* _Aim of the task_
In the records that follow, find each line with "interleaved" and pull it out.

* _The data_
§ §
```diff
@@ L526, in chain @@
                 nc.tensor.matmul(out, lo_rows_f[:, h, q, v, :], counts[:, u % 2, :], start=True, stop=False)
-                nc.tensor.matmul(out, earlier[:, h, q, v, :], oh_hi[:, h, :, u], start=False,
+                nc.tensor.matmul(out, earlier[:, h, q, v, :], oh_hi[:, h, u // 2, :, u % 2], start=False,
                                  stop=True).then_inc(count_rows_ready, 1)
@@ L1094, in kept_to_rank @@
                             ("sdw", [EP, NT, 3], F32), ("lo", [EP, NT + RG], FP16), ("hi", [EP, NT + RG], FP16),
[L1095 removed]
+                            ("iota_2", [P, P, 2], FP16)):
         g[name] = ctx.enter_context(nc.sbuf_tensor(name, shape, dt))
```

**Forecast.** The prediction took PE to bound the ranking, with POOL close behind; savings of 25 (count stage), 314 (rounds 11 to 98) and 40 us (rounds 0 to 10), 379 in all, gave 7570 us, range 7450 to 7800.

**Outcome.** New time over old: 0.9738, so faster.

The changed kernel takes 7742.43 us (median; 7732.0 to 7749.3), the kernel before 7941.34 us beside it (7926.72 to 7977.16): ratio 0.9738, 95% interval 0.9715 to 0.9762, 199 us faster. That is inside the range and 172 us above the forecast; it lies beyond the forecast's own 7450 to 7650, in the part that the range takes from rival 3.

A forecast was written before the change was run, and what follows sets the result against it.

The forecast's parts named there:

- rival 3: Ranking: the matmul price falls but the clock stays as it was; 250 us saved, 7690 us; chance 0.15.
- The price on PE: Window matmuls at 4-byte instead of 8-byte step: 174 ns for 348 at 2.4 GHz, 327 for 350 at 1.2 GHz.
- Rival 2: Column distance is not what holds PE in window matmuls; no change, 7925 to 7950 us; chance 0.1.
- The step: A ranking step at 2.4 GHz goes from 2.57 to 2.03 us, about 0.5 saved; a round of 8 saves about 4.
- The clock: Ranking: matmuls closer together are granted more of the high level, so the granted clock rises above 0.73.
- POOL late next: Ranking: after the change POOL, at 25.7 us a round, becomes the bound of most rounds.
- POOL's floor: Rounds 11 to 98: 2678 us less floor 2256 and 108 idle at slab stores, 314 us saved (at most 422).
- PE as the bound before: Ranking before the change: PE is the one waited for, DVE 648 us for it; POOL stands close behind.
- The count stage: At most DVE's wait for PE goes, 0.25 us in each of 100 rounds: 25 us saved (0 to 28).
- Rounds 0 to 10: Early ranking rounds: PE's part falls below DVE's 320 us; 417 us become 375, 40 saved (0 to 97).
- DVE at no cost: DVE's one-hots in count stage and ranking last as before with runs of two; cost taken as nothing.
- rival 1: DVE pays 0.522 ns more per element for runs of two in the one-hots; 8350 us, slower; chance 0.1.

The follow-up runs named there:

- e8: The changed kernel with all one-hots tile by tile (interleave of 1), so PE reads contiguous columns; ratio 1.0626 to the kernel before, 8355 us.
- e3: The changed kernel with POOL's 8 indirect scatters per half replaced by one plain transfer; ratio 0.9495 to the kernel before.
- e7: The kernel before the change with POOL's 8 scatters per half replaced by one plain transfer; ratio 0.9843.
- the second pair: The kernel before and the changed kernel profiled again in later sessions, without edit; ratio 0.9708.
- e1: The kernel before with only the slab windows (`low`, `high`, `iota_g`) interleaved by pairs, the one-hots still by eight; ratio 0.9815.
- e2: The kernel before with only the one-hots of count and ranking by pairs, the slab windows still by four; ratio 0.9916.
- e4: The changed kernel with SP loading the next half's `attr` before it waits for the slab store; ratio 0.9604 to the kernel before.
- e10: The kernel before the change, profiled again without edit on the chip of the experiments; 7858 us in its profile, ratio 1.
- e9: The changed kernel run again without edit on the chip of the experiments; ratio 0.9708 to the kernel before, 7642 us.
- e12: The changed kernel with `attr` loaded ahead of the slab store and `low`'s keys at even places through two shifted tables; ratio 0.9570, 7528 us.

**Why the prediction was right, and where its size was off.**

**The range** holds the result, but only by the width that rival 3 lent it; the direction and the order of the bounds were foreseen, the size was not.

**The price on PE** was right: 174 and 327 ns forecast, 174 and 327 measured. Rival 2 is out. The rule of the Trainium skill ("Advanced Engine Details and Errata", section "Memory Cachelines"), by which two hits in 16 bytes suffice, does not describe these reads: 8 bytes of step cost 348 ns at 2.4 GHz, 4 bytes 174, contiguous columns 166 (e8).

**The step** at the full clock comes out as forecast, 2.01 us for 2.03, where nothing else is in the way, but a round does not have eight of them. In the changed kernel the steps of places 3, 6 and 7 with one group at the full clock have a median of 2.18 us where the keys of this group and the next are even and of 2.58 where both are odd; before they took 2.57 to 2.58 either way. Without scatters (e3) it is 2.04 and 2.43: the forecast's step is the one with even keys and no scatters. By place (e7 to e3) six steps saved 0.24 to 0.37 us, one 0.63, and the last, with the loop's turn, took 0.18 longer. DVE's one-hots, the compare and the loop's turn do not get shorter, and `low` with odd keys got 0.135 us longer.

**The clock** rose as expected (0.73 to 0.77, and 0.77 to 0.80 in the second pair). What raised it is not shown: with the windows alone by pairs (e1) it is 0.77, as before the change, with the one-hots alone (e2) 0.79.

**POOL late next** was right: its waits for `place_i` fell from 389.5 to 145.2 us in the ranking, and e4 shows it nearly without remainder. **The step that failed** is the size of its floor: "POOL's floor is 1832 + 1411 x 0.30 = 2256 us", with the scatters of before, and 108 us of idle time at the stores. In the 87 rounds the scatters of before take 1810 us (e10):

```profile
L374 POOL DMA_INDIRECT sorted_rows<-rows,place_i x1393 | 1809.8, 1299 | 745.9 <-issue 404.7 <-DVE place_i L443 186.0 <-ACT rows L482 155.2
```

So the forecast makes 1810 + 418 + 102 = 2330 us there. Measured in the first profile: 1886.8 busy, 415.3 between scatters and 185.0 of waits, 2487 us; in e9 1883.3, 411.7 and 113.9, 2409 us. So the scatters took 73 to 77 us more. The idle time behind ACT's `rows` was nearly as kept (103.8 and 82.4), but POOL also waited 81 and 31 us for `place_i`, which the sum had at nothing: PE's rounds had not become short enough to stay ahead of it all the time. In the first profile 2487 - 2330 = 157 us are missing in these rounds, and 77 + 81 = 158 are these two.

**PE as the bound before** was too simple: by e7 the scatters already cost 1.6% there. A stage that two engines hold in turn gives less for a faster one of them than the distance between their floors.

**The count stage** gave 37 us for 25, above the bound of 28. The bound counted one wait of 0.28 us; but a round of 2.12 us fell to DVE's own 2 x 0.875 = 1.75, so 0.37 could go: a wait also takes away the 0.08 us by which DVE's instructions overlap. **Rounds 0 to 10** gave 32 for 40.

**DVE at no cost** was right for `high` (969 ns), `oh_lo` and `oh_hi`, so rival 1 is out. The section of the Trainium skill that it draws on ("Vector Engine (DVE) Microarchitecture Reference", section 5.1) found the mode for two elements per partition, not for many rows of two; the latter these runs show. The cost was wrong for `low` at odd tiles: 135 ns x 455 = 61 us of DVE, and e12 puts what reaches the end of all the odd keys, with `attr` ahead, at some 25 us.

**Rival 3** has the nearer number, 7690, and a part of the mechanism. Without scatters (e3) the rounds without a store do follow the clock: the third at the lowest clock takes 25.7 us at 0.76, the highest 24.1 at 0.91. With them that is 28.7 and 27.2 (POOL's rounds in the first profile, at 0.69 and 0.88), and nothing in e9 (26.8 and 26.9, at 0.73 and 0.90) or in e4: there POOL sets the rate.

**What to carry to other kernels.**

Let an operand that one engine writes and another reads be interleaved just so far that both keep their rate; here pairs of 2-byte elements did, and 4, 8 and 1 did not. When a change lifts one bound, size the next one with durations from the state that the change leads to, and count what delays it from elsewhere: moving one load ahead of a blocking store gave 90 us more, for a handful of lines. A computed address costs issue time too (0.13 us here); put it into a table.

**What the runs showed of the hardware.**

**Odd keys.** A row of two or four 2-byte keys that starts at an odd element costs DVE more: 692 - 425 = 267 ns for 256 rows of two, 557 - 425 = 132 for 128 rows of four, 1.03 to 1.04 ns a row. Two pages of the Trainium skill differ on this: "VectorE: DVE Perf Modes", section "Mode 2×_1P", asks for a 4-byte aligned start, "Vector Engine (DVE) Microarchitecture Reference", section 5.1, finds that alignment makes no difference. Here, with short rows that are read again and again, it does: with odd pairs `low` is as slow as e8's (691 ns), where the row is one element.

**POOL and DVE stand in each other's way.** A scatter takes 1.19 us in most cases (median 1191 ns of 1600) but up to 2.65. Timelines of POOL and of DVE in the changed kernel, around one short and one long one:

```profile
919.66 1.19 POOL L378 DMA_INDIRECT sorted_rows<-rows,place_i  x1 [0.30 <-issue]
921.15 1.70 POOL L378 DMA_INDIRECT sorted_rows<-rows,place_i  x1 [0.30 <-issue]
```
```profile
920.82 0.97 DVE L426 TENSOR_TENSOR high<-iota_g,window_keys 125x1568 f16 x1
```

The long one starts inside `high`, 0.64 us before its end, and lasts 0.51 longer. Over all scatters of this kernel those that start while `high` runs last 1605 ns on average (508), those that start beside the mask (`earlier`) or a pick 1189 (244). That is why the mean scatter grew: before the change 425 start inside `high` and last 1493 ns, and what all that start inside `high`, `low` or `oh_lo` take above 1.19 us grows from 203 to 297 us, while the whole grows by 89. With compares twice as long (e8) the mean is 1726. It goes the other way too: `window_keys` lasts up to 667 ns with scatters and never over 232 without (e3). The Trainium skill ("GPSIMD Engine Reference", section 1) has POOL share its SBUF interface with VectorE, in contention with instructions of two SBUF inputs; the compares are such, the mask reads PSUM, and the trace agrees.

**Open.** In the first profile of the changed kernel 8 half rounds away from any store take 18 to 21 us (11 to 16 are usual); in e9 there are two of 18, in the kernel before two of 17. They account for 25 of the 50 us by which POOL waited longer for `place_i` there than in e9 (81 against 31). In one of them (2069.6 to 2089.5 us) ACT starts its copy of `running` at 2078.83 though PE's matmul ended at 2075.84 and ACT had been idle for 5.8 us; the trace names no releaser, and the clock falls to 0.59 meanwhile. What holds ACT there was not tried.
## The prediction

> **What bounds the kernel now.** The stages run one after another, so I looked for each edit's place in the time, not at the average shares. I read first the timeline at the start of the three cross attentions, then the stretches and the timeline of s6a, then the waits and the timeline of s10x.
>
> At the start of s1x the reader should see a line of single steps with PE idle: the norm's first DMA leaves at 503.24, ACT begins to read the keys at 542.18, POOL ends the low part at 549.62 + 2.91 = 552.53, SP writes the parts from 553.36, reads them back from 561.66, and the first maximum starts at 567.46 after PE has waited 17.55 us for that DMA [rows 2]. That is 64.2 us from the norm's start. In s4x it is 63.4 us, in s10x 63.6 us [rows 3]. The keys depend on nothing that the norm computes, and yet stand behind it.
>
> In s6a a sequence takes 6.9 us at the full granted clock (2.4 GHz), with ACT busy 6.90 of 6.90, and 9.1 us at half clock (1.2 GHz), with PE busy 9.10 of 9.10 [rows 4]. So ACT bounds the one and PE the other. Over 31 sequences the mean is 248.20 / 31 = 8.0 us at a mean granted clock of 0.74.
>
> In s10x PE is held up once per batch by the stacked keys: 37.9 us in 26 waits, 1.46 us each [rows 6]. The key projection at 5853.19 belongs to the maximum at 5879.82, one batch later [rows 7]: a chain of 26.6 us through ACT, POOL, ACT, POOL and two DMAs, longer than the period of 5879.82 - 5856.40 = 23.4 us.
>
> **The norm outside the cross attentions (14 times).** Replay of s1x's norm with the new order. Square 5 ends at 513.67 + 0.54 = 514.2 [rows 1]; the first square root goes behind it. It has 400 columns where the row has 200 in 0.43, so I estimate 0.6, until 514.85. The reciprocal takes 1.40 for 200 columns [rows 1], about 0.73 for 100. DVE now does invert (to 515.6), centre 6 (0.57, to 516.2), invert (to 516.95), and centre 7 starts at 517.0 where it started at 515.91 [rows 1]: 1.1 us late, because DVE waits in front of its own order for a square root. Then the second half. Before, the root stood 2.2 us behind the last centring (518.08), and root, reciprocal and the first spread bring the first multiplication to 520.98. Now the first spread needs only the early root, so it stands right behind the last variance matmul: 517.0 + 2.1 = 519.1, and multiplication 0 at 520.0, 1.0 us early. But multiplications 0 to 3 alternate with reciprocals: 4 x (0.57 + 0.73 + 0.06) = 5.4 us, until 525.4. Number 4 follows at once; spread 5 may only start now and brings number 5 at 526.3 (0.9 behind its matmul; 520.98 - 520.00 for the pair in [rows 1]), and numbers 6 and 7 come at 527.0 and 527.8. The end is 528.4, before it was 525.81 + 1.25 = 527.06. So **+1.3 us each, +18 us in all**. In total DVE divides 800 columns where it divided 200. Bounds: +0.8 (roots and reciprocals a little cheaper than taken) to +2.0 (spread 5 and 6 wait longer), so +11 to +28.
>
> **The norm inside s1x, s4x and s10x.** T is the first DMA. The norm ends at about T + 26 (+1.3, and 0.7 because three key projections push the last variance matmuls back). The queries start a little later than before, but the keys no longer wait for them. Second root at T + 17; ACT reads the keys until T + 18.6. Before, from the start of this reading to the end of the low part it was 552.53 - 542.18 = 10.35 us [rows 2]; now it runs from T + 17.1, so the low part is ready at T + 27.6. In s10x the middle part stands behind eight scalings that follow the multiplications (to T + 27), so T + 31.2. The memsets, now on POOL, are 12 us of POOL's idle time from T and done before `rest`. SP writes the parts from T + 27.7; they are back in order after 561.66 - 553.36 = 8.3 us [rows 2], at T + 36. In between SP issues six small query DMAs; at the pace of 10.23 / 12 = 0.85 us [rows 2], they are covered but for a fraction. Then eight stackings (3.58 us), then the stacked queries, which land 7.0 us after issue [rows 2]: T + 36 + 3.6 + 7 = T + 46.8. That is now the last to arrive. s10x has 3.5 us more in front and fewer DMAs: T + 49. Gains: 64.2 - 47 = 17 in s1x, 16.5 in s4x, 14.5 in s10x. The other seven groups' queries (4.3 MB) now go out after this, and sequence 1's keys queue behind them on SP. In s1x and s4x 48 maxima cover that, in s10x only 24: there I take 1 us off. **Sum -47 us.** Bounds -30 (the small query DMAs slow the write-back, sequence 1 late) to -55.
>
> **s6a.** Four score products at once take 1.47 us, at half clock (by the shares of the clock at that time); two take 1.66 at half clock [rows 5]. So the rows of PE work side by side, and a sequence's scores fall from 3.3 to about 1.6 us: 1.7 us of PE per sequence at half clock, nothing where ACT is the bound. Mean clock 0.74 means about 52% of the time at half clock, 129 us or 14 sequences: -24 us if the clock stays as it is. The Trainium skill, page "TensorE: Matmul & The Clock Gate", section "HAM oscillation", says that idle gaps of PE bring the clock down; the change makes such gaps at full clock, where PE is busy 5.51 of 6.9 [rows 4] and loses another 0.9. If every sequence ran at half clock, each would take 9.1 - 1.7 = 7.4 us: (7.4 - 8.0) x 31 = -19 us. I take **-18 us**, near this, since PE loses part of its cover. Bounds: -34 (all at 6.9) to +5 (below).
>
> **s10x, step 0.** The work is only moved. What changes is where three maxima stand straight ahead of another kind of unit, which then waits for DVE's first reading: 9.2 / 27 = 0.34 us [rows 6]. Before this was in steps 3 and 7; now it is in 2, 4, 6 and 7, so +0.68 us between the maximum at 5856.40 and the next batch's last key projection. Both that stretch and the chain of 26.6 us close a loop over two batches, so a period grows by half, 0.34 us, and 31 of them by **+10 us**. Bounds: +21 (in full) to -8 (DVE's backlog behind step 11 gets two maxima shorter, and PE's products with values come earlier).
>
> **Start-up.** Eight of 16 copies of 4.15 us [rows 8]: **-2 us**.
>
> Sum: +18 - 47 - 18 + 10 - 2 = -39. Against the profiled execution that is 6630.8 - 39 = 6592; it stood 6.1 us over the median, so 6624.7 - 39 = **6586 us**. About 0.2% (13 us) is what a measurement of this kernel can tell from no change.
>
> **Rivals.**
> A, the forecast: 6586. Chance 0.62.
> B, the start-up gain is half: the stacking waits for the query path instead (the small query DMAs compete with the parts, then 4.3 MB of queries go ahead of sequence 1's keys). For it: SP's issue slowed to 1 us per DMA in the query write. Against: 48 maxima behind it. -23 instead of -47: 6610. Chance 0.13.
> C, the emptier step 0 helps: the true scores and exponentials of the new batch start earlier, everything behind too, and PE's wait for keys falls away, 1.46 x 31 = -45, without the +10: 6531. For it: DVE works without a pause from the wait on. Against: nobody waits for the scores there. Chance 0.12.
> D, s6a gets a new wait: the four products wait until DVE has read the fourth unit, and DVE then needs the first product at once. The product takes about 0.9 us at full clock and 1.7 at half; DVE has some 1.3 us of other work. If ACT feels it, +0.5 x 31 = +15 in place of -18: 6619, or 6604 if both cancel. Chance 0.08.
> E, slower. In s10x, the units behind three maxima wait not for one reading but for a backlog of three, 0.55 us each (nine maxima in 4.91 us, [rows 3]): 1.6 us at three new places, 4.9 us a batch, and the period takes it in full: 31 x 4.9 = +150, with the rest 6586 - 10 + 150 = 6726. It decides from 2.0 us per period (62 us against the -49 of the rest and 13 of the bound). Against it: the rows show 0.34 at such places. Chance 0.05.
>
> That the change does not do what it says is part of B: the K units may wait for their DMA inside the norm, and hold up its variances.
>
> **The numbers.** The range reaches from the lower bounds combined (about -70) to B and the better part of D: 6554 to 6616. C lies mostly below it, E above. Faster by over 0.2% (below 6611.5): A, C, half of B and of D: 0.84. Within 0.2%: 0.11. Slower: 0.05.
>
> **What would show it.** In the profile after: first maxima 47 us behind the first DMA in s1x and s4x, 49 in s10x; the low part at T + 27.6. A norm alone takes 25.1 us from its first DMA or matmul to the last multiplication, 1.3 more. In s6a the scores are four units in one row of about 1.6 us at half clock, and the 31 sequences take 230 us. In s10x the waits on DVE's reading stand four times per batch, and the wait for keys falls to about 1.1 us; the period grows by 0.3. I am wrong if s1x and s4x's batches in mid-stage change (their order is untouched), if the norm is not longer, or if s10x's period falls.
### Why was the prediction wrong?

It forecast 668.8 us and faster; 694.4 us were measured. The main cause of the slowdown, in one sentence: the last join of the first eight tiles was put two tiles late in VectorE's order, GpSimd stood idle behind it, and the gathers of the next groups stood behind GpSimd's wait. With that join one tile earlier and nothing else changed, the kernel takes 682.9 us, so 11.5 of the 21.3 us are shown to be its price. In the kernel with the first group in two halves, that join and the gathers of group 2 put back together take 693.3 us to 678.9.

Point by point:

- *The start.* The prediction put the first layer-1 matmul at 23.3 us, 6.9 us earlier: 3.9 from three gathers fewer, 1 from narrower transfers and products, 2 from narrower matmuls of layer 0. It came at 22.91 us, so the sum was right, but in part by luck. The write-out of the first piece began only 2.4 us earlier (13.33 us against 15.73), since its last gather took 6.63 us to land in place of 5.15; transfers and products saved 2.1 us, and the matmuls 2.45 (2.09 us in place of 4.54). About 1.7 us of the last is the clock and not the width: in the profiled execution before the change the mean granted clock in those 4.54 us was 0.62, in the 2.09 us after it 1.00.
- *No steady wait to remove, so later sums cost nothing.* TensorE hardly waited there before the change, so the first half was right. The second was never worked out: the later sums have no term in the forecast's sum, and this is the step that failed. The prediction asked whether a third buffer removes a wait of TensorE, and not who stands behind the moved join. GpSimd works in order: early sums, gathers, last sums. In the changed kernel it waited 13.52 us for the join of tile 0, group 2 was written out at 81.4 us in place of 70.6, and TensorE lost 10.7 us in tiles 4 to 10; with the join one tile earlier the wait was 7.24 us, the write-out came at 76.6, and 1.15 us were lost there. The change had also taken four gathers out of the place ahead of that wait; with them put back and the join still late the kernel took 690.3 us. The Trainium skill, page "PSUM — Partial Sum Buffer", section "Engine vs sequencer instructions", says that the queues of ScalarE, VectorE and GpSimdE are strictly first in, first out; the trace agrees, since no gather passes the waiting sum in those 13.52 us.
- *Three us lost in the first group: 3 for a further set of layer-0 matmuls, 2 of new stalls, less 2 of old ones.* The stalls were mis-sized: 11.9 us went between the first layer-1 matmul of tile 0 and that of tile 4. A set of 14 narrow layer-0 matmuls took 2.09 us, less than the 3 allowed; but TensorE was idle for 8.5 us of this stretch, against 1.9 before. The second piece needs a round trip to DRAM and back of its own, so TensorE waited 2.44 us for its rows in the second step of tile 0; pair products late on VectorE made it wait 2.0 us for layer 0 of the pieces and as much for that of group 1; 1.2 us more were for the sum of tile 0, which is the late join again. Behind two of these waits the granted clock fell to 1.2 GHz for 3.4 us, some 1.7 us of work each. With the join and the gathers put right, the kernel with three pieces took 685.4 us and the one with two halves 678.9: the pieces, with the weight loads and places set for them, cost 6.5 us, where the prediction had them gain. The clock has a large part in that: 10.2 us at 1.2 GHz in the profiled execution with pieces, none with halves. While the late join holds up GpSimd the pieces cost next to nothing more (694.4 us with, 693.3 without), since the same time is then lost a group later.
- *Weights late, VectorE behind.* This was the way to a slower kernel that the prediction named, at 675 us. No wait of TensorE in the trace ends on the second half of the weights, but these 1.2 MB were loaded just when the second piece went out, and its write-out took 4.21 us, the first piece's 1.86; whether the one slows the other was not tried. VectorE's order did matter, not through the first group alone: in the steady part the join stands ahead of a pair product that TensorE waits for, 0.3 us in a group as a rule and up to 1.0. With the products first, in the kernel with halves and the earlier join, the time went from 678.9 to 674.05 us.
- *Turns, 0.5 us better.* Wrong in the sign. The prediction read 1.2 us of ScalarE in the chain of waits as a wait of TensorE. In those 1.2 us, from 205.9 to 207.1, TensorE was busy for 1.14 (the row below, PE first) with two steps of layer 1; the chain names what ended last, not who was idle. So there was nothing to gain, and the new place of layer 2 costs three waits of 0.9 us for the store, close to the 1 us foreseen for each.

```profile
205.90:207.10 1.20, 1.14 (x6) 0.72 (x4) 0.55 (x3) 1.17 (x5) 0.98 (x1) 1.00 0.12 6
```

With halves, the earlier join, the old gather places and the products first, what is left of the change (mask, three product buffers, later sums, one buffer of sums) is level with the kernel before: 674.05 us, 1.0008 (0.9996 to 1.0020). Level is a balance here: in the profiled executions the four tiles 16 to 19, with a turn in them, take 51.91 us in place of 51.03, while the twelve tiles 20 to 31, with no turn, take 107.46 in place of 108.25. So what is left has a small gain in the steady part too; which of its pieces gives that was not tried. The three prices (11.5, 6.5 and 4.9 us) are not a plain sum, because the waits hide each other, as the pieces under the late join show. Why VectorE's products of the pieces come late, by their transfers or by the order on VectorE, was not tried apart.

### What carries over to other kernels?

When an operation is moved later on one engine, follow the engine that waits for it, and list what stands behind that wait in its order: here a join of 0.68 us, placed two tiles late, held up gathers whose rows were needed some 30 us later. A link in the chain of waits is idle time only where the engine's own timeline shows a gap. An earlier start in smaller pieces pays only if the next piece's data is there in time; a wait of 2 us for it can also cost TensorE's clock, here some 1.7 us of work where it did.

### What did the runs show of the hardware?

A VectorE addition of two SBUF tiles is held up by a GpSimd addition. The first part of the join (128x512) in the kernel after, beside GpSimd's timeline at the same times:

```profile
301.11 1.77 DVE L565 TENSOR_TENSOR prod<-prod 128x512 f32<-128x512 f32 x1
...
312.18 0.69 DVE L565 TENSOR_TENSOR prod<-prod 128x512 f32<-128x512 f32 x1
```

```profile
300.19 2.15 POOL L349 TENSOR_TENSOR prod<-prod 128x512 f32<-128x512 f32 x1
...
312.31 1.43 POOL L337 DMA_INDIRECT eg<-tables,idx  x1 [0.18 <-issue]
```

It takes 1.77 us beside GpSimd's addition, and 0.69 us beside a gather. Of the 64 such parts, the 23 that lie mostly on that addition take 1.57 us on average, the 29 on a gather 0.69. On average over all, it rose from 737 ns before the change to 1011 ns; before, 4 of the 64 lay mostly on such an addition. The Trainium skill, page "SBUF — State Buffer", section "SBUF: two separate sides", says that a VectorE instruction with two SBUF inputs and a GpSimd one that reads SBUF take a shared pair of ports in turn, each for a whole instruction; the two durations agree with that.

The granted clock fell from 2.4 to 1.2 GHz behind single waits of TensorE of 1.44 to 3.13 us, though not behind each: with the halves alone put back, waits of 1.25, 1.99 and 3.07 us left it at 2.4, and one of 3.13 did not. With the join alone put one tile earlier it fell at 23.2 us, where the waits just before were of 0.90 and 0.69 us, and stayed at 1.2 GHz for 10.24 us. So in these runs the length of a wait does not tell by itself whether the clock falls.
§ §
* _Result for this task_
- e1: The kernel before with only the slab windows (`low`, `high`, `iota_g`) interleaved by pairs, the one-hots still by eight; ratio 0.9815.
Let an operand that one engine writes and another reads be interleaved just so far that both keep their rate; here pairs of 2-byte elements did, and 4, 8 and 1 did not. When a change lifts one bound, size the next one with durations from the state that the change leads to, and count what delays it from elsewhere: moving one load ahead of a blocking store gave 90 us more, for a handful of lines. A computed address costs issue time too (0.13 us here); put it into a table.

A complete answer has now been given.